What is expected:
Count every line below that holds "saved". The answer is the number alone.

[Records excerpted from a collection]
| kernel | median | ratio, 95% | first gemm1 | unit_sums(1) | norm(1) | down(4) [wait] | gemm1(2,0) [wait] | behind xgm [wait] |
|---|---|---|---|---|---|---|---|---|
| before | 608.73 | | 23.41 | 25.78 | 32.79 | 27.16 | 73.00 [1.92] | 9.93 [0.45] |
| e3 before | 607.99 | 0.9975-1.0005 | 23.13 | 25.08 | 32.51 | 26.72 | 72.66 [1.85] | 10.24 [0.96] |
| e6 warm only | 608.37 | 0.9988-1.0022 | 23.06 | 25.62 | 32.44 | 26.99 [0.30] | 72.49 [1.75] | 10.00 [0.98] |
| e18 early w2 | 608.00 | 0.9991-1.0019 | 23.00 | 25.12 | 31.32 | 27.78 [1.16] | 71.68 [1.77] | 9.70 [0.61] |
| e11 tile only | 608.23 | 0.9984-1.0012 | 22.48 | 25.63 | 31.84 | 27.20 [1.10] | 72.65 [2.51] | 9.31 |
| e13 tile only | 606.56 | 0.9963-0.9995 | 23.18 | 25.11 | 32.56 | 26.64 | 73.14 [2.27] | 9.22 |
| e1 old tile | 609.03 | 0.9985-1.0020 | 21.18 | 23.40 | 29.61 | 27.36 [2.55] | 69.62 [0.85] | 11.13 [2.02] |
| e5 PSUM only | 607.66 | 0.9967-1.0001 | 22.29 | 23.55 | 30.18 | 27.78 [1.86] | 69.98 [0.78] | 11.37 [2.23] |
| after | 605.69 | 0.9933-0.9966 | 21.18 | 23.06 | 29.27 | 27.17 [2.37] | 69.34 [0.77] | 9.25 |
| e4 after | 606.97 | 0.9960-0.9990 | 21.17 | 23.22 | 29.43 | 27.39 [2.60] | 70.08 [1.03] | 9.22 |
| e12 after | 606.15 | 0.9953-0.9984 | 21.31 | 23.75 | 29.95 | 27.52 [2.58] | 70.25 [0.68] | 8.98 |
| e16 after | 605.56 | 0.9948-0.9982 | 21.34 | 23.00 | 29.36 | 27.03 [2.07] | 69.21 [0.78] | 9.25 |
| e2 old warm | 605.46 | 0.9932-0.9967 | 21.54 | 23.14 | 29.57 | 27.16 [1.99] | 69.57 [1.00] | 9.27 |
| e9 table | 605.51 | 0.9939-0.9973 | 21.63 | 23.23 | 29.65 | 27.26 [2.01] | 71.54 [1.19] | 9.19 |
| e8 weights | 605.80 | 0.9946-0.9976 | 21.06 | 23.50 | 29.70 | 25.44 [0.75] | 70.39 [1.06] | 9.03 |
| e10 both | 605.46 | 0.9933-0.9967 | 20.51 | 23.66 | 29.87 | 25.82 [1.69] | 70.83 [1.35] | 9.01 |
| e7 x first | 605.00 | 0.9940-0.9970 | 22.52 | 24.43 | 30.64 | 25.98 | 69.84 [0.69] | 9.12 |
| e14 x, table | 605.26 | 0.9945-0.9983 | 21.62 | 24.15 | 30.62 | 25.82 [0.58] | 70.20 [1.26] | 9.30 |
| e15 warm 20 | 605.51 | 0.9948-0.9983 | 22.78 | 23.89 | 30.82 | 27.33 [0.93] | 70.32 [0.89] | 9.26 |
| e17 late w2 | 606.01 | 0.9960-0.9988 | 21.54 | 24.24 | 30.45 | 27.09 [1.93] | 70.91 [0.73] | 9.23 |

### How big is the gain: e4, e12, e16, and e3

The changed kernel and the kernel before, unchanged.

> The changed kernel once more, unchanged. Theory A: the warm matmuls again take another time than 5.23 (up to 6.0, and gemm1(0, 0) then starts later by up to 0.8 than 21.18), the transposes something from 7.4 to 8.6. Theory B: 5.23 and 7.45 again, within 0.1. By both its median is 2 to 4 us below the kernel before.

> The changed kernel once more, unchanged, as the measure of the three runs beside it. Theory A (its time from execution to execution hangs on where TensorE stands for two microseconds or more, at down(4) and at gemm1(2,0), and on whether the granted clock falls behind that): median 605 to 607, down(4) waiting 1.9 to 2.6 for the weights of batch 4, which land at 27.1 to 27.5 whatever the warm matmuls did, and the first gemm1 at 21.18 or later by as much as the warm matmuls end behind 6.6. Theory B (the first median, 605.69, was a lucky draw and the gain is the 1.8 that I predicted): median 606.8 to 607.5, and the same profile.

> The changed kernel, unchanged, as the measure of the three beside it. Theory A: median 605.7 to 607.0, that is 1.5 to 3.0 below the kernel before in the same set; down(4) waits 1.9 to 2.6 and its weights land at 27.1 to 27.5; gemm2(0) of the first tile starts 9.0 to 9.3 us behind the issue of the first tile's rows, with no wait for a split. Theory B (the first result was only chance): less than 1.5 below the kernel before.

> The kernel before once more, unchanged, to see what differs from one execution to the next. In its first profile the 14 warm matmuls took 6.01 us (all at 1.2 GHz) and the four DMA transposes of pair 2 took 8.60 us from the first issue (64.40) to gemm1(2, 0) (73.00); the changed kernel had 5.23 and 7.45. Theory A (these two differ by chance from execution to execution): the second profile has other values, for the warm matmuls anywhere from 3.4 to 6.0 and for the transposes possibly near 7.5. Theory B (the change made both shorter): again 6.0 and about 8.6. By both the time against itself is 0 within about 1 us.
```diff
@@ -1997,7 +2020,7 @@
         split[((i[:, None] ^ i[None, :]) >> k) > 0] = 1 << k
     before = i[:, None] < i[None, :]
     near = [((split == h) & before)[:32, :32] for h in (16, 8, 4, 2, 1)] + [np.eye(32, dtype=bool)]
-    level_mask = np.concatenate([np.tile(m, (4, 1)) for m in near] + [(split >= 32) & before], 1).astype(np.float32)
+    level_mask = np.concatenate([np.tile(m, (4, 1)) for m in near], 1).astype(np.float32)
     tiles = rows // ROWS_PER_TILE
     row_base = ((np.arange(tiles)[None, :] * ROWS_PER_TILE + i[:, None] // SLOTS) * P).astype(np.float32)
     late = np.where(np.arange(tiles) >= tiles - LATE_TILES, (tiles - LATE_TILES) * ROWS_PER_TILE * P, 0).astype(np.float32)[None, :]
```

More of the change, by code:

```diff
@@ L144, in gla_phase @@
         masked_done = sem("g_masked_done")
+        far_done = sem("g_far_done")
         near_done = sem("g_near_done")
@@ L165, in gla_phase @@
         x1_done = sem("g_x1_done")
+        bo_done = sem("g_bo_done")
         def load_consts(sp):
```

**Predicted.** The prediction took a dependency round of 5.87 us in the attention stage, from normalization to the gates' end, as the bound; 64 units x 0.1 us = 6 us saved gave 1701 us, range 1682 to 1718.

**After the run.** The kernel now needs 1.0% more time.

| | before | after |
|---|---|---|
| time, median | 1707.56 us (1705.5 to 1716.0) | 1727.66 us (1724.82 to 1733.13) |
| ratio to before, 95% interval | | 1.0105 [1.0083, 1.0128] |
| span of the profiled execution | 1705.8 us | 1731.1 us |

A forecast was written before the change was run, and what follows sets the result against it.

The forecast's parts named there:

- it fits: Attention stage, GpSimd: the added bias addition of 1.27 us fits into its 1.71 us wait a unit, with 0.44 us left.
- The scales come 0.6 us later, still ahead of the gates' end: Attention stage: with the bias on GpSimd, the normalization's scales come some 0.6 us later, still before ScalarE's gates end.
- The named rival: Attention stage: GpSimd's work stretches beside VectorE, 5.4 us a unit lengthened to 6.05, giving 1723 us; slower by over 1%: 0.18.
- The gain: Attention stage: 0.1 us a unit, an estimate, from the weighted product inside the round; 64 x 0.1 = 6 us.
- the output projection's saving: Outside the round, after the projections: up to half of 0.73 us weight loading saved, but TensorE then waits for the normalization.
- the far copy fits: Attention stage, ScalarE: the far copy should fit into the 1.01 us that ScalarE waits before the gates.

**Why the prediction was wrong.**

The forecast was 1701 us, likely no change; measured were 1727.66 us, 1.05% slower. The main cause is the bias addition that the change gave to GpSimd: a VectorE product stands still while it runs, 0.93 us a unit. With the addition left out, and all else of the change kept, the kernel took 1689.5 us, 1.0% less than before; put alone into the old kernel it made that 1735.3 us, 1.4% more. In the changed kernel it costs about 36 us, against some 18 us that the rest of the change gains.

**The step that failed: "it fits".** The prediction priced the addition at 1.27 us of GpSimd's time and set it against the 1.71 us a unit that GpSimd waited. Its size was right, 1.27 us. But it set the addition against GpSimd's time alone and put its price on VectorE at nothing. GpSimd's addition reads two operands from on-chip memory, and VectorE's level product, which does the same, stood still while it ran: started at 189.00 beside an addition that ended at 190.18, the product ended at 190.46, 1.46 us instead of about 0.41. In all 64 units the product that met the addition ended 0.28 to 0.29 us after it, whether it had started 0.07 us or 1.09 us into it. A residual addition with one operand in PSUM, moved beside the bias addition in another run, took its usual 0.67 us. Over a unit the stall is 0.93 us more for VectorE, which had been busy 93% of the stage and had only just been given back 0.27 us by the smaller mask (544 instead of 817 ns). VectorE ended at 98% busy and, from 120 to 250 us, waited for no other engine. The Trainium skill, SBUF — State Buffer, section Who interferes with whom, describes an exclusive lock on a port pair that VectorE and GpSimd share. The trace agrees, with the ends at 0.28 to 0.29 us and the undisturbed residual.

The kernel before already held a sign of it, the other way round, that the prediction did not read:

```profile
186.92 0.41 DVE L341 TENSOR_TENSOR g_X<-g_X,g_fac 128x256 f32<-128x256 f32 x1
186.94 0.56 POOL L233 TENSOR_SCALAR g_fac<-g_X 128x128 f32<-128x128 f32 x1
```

Answer to this problem:
2